El hombre mira las transparencias del camisón y ve que la mujer no tiene puesta la ropa interior. Retrocede un paso pero se da cuenta que es inútil: los pruritos morales sucumben bajo los efectos del deseo carnal. Frönm o la carne; materia y espíritu; una pelea cotidiana. Frente al sexo, siempre el mismo ganador. Pronto, el animal visceral satisface sus instintos.
Cada gemido de ella, le parece el gemido angustiante y colectivo de la raza humana.
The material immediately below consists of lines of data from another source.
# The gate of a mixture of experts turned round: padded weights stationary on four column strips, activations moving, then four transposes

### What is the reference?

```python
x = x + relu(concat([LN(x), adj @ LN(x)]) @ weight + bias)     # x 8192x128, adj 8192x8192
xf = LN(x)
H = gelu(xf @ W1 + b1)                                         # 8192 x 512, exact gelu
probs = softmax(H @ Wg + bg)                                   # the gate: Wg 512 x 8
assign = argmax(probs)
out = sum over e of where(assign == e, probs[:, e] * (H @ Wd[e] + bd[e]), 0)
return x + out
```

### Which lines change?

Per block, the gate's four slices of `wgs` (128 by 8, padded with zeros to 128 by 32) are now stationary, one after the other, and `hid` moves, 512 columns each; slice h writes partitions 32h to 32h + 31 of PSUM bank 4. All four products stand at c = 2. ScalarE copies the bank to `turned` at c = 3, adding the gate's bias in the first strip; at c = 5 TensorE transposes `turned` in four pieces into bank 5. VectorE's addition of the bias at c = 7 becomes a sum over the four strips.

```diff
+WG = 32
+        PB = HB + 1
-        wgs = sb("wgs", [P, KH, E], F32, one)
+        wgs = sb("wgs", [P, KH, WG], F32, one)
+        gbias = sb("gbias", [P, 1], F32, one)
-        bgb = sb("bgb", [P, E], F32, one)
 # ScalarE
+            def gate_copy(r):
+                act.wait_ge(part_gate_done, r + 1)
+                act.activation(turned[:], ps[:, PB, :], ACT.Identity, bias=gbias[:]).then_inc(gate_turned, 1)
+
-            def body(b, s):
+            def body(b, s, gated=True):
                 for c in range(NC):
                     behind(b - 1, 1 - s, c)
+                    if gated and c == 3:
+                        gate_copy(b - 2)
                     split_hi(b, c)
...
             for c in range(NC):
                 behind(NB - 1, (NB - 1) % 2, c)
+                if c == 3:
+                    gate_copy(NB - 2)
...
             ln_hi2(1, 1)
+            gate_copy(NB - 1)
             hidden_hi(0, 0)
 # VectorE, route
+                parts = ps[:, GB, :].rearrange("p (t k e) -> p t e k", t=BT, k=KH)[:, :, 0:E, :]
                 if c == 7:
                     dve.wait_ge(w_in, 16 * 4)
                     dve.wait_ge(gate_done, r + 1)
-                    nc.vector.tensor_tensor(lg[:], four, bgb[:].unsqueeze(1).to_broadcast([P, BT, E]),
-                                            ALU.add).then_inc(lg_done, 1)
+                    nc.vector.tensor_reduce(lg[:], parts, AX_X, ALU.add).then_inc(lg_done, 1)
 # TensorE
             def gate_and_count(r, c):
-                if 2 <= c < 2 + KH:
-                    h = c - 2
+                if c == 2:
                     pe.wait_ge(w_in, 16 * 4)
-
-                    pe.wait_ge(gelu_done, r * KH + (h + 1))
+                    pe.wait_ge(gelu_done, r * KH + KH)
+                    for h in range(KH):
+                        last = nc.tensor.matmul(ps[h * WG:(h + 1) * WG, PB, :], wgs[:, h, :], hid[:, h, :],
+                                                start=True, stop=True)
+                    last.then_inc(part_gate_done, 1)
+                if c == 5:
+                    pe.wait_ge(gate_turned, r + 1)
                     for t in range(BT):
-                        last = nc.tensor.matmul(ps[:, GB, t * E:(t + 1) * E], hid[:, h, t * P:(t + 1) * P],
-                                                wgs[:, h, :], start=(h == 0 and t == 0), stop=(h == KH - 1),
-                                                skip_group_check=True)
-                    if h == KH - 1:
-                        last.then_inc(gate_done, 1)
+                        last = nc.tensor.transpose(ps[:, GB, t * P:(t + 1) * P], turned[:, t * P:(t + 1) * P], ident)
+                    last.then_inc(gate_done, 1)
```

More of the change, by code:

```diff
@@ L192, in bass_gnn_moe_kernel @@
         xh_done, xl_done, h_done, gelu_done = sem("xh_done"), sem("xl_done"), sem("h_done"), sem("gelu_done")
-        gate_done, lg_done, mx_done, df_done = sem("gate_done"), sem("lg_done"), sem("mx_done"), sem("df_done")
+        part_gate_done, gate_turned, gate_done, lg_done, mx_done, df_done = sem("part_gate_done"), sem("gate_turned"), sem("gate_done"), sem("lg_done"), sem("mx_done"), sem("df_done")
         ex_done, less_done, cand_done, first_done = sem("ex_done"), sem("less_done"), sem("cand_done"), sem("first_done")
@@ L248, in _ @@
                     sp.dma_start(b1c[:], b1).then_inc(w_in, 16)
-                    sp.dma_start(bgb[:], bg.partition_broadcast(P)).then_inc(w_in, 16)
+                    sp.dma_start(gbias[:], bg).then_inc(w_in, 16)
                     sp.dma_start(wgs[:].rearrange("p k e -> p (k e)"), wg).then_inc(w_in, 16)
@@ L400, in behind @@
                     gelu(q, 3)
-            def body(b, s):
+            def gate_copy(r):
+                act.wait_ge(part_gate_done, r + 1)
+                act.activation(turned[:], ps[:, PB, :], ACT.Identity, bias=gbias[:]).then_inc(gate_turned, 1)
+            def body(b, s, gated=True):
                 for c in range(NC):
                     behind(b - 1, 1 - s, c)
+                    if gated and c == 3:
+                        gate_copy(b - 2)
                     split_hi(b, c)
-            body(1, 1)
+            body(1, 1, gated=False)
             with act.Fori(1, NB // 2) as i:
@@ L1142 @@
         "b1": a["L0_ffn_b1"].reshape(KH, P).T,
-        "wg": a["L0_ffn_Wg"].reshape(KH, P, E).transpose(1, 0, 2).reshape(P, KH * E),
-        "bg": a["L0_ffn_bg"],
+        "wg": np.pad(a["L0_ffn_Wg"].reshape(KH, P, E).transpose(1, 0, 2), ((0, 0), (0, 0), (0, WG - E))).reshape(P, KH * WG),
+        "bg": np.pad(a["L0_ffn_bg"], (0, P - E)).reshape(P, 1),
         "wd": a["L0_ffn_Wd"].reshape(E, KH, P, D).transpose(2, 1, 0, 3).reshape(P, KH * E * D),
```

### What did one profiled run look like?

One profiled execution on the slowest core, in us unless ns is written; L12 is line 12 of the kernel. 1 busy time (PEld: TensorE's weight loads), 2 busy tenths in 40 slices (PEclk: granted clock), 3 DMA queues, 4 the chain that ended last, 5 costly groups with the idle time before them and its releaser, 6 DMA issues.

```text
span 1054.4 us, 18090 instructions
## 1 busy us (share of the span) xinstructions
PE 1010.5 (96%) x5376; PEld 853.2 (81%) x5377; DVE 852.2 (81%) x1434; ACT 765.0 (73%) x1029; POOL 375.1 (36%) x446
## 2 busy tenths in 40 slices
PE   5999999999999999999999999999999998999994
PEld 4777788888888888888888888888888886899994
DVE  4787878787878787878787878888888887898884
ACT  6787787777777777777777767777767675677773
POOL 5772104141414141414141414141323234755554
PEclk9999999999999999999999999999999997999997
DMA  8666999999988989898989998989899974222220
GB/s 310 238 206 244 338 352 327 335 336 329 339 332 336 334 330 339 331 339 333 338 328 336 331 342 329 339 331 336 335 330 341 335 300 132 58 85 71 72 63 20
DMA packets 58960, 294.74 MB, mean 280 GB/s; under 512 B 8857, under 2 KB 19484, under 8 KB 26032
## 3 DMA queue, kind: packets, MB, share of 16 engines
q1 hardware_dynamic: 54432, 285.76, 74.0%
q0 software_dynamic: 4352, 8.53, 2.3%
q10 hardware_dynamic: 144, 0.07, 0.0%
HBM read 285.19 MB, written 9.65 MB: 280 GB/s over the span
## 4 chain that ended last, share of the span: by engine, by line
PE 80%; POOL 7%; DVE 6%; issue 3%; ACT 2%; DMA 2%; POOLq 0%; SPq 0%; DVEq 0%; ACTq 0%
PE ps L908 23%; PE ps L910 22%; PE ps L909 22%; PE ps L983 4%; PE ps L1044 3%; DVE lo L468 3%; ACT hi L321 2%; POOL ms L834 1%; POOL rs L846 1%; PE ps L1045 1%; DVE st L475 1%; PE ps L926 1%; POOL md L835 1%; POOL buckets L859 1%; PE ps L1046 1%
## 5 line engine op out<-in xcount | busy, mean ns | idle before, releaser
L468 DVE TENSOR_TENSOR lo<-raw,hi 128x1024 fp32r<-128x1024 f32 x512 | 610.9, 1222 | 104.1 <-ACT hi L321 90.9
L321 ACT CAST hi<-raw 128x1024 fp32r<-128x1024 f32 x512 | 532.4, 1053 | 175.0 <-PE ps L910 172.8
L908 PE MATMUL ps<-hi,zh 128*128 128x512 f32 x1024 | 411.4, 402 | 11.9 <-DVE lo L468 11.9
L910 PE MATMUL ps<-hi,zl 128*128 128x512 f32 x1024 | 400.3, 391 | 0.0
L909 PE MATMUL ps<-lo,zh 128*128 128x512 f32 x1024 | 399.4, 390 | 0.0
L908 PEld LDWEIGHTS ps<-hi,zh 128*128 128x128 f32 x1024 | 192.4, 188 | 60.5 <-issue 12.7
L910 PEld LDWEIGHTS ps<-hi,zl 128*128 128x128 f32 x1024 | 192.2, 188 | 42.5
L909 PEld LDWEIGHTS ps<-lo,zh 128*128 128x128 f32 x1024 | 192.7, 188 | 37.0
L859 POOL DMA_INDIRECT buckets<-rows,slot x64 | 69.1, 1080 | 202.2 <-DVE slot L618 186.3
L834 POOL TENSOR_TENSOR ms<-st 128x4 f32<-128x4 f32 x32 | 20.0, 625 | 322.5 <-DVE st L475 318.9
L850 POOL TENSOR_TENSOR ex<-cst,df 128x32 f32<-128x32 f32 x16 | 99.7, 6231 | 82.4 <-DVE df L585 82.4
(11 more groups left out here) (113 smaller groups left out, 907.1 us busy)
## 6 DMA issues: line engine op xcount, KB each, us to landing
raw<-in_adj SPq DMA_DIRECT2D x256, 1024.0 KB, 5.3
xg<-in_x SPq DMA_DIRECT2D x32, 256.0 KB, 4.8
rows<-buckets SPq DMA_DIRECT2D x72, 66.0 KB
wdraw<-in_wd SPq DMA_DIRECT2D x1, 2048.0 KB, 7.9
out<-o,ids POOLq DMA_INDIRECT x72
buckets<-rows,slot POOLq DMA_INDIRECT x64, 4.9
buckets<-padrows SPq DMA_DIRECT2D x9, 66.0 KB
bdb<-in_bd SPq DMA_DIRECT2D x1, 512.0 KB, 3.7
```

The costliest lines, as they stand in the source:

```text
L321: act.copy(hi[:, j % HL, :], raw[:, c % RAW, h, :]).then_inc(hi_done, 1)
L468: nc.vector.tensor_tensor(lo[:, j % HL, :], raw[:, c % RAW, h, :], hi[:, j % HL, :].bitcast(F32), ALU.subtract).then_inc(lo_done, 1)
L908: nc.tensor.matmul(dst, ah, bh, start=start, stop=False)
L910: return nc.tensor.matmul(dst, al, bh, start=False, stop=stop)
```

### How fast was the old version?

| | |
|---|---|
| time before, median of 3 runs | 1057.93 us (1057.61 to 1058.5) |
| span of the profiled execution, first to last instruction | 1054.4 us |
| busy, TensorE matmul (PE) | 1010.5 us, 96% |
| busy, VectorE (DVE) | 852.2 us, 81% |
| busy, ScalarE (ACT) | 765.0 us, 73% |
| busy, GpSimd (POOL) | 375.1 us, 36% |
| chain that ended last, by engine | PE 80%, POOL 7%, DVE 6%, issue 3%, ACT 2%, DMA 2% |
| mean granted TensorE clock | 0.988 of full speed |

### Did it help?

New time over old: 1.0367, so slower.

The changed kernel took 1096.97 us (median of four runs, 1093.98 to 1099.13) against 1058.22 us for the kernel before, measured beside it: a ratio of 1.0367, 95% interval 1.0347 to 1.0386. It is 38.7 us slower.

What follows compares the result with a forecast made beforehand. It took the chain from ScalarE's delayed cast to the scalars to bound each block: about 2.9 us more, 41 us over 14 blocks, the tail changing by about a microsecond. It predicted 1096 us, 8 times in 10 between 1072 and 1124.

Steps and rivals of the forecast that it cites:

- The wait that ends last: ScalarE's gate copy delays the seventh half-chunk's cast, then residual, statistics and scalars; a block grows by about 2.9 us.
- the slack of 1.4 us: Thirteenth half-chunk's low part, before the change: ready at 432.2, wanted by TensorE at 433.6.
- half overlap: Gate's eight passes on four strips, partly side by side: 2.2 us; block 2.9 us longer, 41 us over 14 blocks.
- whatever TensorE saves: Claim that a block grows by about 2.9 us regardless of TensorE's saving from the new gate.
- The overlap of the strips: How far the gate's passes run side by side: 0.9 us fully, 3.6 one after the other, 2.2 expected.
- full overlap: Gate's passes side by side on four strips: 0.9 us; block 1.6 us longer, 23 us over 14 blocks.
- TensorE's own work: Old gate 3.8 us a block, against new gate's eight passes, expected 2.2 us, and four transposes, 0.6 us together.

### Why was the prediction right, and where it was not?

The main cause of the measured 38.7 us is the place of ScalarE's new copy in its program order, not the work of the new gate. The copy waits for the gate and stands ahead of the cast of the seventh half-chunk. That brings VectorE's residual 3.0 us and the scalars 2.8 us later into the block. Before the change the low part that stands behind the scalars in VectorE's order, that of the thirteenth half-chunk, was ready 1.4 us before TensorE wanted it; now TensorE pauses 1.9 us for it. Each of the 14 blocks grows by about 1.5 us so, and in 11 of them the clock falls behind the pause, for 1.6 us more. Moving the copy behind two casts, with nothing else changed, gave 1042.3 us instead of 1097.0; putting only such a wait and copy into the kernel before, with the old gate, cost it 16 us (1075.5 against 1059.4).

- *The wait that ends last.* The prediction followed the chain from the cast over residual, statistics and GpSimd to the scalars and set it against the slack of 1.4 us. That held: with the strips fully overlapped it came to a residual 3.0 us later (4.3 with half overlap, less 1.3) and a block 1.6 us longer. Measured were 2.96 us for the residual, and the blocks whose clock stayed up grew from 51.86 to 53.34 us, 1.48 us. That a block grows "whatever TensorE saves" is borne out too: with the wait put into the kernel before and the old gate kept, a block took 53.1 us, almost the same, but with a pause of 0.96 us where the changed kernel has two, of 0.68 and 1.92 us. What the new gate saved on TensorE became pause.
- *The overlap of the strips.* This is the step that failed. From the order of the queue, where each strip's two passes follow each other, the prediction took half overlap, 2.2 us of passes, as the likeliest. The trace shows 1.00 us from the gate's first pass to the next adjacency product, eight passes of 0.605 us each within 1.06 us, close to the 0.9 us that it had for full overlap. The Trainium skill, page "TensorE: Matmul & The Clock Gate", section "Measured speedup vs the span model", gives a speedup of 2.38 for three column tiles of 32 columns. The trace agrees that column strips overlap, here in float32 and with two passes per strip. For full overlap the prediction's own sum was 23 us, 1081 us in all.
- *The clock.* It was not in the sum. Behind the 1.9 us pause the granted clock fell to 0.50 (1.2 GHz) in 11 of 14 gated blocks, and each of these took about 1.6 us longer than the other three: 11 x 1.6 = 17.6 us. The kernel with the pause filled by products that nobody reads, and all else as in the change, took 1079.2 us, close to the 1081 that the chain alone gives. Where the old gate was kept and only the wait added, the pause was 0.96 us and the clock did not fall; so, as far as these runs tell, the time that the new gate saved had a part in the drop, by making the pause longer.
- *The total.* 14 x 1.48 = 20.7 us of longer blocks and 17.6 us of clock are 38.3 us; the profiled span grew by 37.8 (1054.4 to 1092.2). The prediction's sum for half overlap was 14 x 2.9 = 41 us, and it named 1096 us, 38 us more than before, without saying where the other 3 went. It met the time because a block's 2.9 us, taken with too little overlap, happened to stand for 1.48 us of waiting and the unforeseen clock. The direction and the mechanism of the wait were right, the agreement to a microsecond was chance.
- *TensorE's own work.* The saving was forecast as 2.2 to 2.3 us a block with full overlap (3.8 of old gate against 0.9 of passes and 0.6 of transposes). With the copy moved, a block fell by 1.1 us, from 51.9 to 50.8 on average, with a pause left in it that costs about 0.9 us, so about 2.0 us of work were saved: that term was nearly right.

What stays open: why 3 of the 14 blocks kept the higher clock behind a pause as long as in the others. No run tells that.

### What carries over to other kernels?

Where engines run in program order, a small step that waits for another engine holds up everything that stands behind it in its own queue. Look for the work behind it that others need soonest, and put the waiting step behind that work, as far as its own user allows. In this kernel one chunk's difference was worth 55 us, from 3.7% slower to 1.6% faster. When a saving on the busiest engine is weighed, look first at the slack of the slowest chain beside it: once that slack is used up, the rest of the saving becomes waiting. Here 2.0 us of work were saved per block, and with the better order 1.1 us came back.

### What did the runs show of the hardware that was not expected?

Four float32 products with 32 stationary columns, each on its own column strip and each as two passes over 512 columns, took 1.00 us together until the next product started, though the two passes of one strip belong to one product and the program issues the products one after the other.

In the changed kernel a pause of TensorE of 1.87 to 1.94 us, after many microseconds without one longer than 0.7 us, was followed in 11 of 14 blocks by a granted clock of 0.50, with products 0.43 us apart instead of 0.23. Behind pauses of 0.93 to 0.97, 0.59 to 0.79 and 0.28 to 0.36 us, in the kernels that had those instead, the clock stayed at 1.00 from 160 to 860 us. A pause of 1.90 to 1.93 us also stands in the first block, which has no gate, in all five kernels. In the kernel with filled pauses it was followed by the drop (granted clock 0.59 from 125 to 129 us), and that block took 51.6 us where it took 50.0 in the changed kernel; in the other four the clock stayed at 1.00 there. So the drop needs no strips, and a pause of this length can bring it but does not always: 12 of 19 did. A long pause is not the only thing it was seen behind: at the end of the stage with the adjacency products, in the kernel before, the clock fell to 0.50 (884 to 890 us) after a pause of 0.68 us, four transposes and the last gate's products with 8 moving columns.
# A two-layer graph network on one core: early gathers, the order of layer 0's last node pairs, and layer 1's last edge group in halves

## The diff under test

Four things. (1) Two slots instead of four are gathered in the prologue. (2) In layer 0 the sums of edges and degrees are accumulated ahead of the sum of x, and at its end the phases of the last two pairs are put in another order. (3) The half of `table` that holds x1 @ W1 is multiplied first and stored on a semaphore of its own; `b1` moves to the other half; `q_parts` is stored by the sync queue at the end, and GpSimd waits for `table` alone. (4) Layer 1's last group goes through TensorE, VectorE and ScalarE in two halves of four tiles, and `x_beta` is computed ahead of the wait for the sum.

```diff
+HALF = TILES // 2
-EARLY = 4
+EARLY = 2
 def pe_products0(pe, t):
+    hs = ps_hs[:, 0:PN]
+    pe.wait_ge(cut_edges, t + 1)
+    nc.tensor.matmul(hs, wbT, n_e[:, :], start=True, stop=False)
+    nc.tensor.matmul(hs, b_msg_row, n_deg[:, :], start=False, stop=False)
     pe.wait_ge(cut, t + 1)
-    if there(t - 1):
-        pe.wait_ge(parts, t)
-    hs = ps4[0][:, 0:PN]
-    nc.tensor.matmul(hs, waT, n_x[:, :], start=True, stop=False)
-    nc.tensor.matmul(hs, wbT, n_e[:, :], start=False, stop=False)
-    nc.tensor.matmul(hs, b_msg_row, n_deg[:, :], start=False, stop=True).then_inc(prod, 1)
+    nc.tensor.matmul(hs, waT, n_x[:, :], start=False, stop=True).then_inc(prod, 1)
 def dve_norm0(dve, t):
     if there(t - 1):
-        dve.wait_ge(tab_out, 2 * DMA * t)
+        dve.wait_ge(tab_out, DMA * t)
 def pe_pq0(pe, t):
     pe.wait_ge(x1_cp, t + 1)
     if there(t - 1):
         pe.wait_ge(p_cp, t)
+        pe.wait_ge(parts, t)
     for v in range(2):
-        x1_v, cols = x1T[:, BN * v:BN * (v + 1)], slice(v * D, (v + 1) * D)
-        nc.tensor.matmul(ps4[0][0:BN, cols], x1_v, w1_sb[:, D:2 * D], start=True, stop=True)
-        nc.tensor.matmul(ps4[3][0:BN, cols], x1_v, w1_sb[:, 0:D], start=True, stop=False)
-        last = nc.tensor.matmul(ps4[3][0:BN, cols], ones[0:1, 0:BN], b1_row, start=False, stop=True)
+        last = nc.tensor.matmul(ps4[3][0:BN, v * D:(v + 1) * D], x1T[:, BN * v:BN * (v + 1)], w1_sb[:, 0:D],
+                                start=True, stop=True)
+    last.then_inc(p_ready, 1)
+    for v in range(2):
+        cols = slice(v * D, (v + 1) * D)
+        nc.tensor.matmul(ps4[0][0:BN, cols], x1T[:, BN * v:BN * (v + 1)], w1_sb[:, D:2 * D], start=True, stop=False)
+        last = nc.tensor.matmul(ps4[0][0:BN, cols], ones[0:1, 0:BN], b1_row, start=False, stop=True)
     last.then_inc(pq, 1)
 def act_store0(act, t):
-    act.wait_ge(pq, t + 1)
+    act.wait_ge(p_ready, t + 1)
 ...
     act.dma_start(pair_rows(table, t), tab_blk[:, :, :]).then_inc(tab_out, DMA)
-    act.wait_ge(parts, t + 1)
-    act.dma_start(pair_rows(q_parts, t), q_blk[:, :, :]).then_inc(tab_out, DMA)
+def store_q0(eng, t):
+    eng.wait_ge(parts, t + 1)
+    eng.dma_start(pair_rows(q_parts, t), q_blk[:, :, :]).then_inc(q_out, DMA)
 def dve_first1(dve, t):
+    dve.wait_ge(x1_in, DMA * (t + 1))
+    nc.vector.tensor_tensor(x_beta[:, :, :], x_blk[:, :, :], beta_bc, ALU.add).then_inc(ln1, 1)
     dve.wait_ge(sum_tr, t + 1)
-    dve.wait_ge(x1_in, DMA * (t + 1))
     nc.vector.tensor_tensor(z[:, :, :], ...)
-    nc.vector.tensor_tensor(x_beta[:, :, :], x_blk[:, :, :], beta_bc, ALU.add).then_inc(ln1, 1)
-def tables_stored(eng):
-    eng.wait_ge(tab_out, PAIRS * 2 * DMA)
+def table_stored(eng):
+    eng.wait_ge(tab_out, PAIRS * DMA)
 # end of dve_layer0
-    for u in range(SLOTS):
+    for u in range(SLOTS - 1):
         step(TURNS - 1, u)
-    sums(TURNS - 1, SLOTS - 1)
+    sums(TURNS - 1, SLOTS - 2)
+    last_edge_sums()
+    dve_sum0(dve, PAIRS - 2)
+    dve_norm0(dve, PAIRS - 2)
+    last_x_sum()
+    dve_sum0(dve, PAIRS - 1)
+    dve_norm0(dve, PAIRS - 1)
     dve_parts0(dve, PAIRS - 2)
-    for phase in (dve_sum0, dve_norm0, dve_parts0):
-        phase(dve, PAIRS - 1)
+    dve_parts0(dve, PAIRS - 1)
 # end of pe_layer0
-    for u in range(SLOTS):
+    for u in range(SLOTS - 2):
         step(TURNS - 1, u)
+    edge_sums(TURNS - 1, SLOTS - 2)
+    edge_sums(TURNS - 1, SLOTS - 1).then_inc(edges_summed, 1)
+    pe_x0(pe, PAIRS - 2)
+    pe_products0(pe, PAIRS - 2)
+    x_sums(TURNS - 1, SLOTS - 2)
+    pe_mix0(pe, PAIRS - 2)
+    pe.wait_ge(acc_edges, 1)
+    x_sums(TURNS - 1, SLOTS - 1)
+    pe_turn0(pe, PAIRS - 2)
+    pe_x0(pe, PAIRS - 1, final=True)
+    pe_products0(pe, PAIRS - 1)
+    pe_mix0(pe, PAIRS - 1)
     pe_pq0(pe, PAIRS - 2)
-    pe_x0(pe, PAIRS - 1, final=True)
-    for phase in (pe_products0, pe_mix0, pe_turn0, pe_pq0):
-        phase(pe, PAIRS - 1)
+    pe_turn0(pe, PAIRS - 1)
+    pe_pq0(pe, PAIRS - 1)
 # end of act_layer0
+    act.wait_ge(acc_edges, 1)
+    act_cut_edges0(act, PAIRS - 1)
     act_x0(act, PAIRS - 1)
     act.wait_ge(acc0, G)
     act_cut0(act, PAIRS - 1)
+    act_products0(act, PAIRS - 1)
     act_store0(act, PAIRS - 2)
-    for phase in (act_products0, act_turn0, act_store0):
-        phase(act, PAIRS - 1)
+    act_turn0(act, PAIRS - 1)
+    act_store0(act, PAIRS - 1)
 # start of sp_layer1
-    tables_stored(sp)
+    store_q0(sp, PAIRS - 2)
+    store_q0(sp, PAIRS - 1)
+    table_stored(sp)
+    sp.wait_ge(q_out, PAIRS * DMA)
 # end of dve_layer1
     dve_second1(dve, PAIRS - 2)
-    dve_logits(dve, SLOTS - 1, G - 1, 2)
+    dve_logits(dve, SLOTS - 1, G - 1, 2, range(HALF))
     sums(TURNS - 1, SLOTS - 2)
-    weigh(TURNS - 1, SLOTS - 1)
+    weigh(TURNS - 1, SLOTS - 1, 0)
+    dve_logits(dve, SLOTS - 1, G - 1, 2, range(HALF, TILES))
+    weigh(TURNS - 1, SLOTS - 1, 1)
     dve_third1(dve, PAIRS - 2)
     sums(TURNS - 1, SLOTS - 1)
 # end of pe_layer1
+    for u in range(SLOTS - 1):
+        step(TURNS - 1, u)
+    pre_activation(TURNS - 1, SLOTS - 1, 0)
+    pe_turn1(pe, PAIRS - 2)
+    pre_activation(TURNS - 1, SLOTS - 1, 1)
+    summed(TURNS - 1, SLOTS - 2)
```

Al despedirse-después de besar en la frente a la joven mujer -, comprende que la misericordia ha tendido un manto de piedad sobre ambos.
En el momento de abrir la puerta de entrada, distingue una cinta negra por encima de las aguas servidas: las hormigas. A modo de un pontón viviente, centenares de éstas han elegido misteriosamente el camino de la muerte-una especie de suicidio misterioso- ; sumergiéndose en el agua, permitiendo que otros centenares de congéneres se abracen a sus cuerpos, formando un puente natural por dónde ha comenzado a cruzar el resto de la colonia.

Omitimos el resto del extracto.